Postgres data source use case
In this case, it is required:
- to specify the credentials to access the database in the configuration file workflow_configuration_Postgres_template.json: cf these lines,
- to prepare the list of SQL queries with which your datasets can be physically extracted from the Postgres database (and stored as CSV files)
- to specify a user who can create tables :
- the metadata table which describes the list of datasets for which we will create metadata (OGC 19115 in geonetwork) and access protocols (OGC WMS/WFS from geoserver)

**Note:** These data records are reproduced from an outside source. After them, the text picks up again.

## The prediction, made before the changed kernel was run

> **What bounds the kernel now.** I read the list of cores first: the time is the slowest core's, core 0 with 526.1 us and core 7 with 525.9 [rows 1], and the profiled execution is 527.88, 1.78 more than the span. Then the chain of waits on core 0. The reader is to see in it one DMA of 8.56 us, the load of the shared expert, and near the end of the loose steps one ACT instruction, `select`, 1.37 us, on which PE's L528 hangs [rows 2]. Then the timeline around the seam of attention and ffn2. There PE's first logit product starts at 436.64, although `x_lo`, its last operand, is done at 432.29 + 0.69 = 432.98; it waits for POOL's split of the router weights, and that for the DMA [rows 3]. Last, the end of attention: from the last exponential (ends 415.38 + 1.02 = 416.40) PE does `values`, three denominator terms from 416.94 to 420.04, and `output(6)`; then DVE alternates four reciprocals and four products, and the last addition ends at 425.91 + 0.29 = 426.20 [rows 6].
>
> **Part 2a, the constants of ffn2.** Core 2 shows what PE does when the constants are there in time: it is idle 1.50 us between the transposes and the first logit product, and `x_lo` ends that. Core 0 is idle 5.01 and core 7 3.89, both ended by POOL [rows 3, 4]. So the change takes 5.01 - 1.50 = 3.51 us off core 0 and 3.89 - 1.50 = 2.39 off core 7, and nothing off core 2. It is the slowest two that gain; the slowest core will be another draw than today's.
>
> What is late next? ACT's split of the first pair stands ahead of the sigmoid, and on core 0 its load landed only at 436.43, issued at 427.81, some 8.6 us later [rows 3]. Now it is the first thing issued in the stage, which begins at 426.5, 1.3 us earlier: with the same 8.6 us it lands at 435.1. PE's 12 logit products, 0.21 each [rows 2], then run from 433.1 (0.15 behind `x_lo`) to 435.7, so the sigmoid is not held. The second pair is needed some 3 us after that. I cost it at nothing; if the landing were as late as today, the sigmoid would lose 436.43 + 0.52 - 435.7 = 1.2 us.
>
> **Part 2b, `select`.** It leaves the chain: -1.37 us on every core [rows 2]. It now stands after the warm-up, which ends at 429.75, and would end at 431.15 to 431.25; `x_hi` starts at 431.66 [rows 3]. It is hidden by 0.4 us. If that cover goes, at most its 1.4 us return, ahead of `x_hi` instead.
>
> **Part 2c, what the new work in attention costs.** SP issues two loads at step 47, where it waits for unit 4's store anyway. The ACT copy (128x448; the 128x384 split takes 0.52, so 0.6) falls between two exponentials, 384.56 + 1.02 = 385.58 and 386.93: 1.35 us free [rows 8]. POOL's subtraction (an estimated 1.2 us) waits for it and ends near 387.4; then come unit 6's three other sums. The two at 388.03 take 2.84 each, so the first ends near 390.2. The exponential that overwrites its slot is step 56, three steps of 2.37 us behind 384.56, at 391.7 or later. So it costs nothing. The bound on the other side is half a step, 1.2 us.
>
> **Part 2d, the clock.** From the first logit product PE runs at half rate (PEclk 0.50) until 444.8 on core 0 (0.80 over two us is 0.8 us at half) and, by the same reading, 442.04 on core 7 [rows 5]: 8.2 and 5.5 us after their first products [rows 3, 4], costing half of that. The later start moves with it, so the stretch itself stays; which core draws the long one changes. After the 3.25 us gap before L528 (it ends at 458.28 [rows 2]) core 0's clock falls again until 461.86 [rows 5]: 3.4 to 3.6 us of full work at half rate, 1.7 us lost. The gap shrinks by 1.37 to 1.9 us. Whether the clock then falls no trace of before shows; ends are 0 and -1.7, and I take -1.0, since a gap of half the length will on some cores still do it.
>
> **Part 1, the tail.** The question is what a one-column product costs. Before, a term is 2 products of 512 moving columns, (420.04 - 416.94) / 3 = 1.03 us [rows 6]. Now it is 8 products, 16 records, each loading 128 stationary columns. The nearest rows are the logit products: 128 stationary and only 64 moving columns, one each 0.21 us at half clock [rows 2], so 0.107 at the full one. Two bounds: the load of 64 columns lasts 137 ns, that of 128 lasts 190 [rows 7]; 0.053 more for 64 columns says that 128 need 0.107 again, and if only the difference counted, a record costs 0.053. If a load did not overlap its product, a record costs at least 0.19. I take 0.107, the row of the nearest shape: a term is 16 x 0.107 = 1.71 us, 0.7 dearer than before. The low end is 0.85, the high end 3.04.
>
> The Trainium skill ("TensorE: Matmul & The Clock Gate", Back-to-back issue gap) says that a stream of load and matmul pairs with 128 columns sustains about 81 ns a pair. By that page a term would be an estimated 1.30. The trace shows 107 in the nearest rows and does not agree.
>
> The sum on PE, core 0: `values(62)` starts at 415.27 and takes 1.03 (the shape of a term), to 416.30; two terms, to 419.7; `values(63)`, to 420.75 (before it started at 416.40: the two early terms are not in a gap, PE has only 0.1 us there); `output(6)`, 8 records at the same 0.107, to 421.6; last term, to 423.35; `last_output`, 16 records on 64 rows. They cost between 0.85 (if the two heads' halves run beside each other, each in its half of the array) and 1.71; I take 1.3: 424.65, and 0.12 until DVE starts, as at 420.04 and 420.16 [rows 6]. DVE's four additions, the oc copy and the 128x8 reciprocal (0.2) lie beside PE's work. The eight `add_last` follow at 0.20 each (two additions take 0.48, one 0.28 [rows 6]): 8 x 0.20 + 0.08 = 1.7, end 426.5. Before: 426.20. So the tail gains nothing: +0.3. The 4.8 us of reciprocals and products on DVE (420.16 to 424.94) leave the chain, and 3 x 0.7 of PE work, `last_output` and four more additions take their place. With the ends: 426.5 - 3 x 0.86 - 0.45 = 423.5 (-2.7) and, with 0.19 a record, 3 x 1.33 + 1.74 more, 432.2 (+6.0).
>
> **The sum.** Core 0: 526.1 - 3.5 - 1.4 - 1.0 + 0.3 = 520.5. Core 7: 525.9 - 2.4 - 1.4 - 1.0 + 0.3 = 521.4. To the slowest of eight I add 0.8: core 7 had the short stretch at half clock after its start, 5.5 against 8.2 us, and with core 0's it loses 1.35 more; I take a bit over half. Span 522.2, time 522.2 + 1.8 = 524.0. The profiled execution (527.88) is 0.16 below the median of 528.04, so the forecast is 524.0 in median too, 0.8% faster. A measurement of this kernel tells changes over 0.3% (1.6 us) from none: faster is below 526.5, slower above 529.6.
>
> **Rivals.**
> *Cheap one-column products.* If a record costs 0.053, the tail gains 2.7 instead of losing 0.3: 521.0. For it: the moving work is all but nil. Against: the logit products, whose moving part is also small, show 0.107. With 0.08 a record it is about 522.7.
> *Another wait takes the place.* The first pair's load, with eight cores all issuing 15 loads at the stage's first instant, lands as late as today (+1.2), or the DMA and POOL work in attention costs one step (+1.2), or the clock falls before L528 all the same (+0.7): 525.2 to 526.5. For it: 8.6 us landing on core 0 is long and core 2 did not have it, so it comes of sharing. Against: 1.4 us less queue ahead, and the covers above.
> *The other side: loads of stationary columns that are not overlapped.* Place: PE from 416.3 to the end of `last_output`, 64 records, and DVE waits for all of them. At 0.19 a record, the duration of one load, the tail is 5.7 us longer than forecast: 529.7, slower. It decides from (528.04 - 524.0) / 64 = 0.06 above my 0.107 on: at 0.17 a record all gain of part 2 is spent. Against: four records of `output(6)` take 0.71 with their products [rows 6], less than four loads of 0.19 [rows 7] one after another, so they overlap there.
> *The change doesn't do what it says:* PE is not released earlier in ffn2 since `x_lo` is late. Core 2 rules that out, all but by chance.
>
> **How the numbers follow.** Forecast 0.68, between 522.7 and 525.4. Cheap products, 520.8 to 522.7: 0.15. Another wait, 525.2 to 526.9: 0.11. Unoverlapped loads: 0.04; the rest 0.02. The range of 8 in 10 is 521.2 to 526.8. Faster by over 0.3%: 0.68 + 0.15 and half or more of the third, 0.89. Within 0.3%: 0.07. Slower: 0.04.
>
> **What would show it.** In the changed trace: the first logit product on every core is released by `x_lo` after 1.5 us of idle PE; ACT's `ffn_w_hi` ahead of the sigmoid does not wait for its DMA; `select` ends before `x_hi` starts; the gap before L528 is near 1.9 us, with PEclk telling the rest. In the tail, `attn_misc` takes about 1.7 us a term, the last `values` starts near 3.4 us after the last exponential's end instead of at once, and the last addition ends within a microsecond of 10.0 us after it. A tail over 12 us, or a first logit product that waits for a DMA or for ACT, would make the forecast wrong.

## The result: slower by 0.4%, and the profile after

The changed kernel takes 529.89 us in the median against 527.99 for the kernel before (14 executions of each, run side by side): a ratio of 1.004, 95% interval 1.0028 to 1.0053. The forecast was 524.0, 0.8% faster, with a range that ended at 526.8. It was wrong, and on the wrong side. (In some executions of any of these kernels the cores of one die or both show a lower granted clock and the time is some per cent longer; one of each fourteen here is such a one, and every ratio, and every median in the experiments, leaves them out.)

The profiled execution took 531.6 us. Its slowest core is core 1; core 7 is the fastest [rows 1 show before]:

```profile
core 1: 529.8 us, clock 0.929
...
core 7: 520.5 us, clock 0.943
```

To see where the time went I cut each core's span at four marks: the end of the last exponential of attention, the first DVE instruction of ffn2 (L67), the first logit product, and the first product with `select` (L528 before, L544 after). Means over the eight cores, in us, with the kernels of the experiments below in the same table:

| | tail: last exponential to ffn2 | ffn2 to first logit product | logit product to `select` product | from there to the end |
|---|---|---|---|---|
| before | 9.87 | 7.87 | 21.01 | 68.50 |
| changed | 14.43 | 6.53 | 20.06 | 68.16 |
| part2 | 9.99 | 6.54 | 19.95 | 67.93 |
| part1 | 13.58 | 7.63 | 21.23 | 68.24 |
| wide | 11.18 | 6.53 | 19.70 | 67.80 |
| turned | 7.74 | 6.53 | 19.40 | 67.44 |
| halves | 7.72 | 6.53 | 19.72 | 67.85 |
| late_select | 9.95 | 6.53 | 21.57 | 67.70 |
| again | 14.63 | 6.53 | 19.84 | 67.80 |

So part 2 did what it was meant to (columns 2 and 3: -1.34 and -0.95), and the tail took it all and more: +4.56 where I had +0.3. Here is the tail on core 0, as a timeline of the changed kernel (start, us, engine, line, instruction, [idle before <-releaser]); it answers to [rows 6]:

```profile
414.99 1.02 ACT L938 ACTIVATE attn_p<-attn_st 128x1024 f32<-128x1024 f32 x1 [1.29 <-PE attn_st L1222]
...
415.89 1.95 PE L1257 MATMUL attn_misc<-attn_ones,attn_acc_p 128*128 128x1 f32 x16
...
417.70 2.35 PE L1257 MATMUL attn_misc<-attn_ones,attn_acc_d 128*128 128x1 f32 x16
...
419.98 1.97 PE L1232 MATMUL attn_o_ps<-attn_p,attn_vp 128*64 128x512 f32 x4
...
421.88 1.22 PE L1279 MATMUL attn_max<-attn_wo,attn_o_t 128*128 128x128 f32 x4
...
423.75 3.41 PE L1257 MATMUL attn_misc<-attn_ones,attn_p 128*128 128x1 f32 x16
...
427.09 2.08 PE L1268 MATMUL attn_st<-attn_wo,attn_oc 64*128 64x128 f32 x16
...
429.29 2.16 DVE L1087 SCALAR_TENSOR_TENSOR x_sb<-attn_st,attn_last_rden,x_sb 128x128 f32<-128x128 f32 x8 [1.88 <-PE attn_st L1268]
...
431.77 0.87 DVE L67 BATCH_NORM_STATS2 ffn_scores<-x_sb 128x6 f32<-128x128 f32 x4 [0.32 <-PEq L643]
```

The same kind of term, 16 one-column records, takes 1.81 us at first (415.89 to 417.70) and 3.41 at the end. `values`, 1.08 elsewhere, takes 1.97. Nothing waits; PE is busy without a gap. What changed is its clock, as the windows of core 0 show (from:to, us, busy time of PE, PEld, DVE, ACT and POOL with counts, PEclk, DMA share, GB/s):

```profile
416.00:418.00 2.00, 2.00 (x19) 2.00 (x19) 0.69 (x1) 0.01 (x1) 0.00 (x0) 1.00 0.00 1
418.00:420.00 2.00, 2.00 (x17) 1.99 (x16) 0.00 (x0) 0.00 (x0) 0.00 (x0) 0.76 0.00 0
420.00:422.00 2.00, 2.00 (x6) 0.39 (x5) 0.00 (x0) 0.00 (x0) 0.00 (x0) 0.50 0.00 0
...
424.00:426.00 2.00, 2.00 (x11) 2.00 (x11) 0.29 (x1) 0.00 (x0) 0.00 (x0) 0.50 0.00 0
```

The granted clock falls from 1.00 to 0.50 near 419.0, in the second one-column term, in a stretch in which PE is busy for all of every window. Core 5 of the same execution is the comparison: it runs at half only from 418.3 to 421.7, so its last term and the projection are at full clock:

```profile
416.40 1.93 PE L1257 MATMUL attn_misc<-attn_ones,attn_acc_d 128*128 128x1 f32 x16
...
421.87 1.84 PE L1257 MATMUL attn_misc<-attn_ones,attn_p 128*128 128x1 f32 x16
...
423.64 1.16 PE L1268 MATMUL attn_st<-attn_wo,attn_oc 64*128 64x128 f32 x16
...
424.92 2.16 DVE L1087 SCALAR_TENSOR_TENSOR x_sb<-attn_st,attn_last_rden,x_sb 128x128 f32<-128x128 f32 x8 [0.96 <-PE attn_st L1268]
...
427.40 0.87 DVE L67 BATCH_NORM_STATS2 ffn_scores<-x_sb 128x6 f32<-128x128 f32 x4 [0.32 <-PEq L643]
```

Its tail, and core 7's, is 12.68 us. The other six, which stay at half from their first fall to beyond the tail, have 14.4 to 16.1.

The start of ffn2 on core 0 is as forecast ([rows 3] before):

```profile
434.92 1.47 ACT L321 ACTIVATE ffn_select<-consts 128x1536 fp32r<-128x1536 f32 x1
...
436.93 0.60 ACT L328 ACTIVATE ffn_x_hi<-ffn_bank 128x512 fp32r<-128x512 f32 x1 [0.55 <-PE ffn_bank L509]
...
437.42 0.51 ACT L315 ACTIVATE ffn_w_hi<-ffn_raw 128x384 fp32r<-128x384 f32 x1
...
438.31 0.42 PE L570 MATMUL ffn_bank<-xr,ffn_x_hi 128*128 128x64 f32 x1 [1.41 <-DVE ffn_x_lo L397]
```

- one view per dataset where columns are renamed as following:
- the name of date colum "AS date"
- the name of geometry colum "AS geom"
(Des)activatation of the different steps
The different steps of the workflow can be (des)activated independantly according to the values "actions" listed" in the json configuration file:
"actions": {
"create_metadata_table": false,
"create_sql_view_for_each_dataset": true,
"data_wms_wfs": true,
"data_csv": false,
"metadata_iso_19115": false,
"metadata_iso_19110": false,
"write_metadata_EML": false,
"main": "write_Dublin_Core_metadata"
}
NetCDF / NCML (OPeNDAP / Thredds server) use case
Main scripts for metadata creation and publication
The most important scripts for metadata creation are the following
- write_Dublin_Core_metadata.R is the file in charge of processing the DCMI metadata elements to load a metadata object in R,
- [write_Dublin_Core_metadata.R]()
- [write_Dublin_Core_metadata.R]()
- [write_Dublin_Core_metadata.R]()
- [write_metadata_OGC_19115_from_Dublin_Core.R]() is the file which contains functions called in [write_Dublin_Core_metadata.R]() to turn the R metadata object into OGC metadata and push it into geonetwork or any CSW server.